Saturday 26 June 2021

'Chasing love one Summer, 1996' by Lindsay Bennett Ford

After laying in the sun the week after graduation freckles burst onto your cheeks like stardust. Carla said you’d never looked so pretty. Paul, the cute boy from the beach, asked you to meet him on Friday. Just those words; pretty-beautiful-honey never seen you before were enough. The steaming hiss of the hair tongs as you tried on Carla’s too small clothes. “Don’t I look good in these?” twirling around sweetening the air with Malibu breath. Downing all the potential of Summer in one gulp.

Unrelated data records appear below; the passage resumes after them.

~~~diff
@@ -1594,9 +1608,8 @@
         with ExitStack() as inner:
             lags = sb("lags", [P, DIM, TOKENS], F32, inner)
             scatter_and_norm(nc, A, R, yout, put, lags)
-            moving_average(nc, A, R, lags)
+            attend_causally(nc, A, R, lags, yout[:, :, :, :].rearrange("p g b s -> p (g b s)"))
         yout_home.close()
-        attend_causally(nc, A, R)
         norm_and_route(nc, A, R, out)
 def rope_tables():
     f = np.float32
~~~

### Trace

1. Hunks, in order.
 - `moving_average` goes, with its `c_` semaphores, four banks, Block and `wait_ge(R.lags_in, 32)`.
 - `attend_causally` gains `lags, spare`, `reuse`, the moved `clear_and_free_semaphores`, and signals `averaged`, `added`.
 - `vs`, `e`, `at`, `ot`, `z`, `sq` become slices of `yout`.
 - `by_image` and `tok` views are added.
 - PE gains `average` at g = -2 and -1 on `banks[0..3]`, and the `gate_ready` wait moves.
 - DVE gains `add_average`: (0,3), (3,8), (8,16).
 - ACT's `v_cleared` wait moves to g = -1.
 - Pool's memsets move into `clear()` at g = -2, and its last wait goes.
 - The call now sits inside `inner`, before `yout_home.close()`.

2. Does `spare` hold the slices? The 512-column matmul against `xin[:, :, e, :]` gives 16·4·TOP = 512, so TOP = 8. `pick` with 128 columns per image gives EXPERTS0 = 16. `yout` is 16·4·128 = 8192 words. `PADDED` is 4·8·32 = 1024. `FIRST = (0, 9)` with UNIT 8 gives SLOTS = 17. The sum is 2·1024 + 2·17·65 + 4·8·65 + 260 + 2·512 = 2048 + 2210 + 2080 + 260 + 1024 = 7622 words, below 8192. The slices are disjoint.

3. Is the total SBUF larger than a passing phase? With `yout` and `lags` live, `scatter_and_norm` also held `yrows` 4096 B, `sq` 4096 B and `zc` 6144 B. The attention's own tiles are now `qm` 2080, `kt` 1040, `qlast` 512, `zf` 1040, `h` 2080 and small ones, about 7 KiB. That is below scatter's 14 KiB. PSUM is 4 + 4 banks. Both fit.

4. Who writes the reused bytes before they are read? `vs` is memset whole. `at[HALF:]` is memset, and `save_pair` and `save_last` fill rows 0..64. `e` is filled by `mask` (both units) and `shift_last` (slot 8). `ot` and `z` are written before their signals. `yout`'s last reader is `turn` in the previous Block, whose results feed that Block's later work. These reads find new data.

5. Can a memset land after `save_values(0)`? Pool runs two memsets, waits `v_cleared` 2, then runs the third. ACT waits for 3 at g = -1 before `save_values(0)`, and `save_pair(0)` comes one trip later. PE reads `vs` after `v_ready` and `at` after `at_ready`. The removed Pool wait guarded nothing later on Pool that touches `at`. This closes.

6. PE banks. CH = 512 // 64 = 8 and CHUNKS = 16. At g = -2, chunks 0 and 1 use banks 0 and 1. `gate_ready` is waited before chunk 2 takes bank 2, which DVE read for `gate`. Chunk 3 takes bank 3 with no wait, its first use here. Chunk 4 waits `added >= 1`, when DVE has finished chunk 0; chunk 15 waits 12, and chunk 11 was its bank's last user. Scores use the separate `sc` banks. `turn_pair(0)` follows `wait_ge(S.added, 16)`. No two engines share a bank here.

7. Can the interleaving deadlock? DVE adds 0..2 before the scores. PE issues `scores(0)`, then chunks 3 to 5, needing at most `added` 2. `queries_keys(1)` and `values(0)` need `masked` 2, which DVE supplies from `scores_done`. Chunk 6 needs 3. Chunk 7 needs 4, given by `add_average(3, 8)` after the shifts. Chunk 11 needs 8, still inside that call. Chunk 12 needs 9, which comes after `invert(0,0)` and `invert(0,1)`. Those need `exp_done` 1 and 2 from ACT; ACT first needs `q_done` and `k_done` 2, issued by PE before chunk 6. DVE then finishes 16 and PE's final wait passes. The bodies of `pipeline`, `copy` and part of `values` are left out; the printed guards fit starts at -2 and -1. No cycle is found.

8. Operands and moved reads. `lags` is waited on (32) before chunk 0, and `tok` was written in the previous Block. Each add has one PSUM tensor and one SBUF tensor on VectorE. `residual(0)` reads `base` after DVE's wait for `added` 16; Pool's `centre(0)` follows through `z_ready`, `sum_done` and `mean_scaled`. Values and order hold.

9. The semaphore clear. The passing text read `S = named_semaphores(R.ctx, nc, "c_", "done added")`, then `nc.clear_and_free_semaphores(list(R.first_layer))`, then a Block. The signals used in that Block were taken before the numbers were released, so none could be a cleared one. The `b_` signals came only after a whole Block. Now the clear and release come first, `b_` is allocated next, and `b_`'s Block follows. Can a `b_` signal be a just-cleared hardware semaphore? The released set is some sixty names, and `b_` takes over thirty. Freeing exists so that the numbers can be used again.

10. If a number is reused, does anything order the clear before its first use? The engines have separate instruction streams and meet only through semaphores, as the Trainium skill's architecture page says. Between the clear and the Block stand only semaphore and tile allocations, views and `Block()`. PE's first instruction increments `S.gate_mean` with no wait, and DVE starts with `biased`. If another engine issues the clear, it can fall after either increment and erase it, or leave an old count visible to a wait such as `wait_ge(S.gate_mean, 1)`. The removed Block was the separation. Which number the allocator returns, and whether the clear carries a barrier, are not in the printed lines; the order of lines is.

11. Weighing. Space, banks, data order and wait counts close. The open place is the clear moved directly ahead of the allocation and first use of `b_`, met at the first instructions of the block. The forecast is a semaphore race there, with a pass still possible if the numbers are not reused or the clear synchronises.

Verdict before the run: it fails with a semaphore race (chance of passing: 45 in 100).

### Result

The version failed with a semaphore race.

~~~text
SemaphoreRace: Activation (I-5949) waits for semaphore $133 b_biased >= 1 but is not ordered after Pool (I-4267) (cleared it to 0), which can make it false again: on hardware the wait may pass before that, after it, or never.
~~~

Loud music vibrating through the wooden floor of the Disco but sober enough to still cringe as Paul dance-thrusted singing the Uh-Oh chorus.  His tongue in your mouth tasted like sweet coconut. Later the kisses went on and on and on, maybe your heart did burst tiny butterfly wings in your chest. So easy to confuse all that sand with love.  

Love was a thing you and Carla chased that Summer; writing down the lines from your favourite books. Stalking around the lockers outside the library, looking for signs in scrawled notes in the margins of well-thumbed poetry books. Singing along to the car radio cruising the wide grey streets in a stub end of a town.     

Pouring Malibu over ice brings it back; each little sip a frozen summer kiss. Decades later on a porch with a retro glass in your hand at sunset watching the neighbourhood girls; seeing that same sticky swell on their skin, brows plucked and eyeliner slicked, jean-shorts rubbing away the last of their puppy fat.  Remembering telling Carla about Paul and the way she beamed with questions. Only now you see that was love - the thing you chased was life right ahead with all its potential stacked on a shelf like unread books.